**Exercise details:** The answer must be one number: how many lines below contain the word "ident".

**Records to process:**

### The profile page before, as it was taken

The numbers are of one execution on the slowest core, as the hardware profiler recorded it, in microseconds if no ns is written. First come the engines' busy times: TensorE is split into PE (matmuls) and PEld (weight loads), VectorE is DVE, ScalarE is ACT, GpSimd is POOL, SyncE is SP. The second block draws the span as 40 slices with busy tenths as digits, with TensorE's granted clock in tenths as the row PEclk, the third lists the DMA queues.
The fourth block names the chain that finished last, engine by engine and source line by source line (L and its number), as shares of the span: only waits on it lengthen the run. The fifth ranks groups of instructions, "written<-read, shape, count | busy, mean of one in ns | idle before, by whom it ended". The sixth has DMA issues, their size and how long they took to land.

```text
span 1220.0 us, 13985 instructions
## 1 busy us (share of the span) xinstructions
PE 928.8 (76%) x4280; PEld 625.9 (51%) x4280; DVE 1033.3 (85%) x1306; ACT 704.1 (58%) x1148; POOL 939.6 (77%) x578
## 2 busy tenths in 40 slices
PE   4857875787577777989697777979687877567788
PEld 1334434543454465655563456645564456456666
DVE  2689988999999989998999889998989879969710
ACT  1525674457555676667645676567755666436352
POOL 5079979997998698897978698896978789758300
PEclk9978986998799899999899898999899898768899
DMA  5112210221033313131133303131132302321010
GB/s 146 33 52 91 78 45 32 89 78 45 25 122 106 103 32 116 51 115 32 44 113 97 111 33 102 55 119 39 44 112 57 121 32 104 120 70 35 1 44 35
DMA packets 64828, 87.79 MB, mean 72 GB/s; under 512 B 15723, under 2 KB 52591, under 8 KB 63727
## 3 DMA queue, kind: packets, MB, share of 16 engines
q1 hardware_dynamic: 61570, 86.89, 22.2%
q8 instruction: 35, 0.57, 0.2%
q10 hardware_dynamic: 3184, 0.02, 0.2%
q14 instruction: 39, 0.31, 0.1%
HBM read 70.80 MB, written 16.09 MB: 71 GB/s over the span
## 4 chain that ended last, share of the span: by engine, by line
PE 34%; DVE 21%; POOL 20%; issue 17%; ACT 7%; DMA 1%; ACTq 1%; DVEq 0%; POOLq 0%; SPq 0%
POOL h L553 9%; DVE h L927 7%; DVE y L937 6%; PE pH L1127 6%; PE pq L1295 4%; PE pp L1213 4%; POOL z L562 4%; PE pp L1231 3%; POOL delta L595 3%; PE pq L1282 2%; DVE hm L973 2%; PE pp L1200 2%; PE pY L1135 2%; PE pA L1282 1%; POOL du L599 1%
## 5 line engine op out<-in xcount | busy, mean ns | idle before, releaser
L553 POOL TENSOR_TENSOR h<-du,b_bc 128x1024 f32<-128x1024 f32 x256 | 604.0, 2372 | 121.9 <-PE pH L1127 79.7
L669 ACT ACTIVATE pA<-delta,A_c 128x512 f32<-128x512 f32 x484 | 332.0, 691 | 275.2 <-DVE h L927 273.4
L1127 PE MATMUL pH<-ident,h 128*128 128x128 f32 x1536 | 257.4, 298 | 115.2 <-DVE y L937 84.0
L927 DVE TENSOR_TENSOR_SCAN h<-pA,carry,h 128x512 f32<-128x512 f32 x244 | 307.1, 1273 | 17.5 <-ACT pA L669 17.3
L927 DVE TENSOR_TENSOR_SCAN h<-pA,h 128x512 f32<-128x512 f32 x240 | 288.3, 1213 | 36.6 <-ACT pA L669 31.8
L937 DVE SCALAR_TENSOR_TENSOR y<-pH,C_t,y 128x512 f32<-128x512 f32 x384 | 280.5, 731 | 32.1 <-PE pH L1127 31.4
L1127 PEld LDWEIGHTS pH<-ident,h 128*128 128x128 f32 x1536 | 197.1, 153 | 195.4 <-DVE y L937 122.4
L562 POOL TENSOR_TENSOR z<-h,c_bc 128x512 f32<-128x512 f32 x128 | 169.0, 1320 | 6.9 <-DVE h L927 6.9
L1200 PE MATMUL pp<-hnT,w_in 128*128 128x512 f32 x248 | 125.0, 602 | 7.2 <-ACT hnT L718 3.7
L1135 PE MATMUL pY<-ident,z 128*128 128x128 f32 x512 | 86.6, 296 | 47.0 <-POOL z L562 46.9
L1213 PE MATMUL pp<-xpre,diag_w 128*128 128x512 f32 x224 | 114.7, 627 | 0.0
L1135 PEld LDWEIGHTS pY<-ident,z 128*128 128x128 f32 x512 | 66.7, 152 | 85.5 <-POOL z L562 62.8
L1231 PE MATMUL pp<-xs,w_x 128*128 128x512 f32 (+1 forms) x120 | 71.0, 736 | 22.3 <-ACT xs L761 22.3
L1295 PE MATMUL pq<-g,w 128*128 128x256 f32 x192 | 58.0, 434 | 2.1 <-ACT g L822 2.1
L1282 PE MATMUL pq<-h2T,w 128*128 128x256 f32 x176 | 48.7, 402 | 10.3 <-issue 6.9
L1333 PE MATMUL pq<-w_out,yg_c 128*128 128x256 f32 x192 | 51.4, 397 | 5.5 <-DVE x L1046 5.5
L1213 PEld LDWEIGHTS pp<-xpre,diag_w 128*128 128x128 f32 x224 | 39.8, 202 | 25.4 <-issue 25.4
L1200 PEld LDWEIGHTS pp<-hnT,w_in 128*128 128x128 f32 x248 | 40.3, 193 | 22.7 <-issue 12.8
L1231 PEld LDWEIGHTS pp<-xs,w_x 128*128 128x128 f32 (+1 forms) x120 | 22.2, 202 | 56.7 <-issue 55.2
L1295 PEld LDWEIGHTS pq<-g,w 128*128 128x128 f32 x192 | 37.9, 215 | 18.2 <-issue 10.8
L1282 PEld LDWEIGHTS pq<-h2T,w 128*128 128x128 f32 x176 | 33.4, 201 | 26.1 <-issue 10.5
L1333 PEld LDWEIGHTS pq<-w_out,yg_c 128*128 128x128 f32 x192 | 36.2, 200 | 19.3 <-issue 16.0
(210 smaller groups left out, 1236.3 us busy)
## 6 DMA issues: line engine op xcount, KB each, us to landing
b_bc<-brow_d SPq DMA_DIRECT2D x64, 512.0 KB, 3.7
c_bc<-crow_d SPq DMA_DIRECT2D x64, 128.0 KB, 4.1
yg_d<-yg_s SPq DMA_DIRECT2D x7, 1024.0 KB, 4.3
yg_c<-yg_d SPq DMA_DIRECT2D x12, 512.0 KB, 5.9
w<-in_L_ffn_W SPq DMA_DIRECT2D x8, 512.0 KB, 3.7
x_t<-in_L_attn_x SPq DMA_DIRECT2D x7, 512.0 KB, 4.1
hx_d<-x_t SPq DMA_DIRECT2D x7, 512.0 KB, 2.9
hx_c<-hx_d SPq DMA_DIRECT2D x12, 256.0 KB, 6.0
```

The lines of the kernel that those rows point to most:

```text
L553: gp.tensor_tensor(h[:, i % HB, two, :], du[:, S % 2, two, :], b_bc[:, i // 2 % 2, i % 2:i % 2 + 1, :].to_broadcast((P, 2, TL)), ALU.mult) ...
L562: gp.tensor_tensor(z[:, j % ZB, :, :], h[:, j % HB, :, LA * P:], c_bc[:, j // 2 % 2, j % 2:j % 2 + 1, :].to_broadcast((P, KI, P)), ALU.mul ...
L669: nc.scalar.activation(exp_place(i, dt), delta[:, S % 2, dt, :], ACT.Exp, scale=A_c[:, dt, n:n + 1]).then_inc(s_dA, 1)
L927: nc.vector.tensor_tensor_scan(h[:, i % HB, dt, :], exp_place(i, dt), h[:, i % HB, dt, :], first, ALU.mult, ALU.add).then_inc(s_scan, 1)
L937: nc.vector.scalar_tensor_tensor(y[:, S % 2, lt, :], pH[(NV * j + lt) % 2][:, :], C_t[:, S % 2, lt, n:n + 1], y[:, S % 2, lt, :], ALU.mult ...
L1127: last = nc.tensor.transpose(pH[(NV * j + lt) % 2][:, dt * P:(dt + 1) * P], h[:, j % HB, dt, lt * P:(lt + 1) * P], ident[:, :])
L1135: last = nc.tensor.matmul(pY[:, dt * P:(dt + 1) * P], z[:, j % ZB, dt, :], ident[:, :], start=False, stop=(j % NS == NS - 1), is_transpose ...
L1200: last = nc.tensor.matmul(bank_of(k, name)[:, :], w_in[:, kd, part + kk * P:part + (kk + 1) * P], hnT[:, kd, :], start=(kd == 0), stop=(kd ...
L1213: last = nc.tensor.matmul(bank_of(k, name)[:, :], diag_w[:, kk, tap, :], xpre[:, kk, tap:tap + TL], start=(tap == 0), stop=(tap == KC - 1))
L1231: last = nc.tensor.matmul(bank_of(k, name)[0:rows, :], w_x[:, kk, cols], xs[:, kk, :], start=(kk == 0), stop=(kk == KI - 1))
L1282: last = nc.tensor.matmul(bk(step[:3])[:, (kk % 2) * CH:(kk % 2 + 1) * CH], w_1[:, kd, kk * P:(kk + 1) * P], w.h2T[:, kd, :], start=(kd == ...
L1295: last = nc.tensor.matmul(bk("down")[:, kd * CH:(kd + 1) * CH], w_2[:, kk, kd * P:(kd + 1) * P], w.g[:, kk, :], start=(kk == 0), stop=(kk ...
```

**Solution for this problem:** 6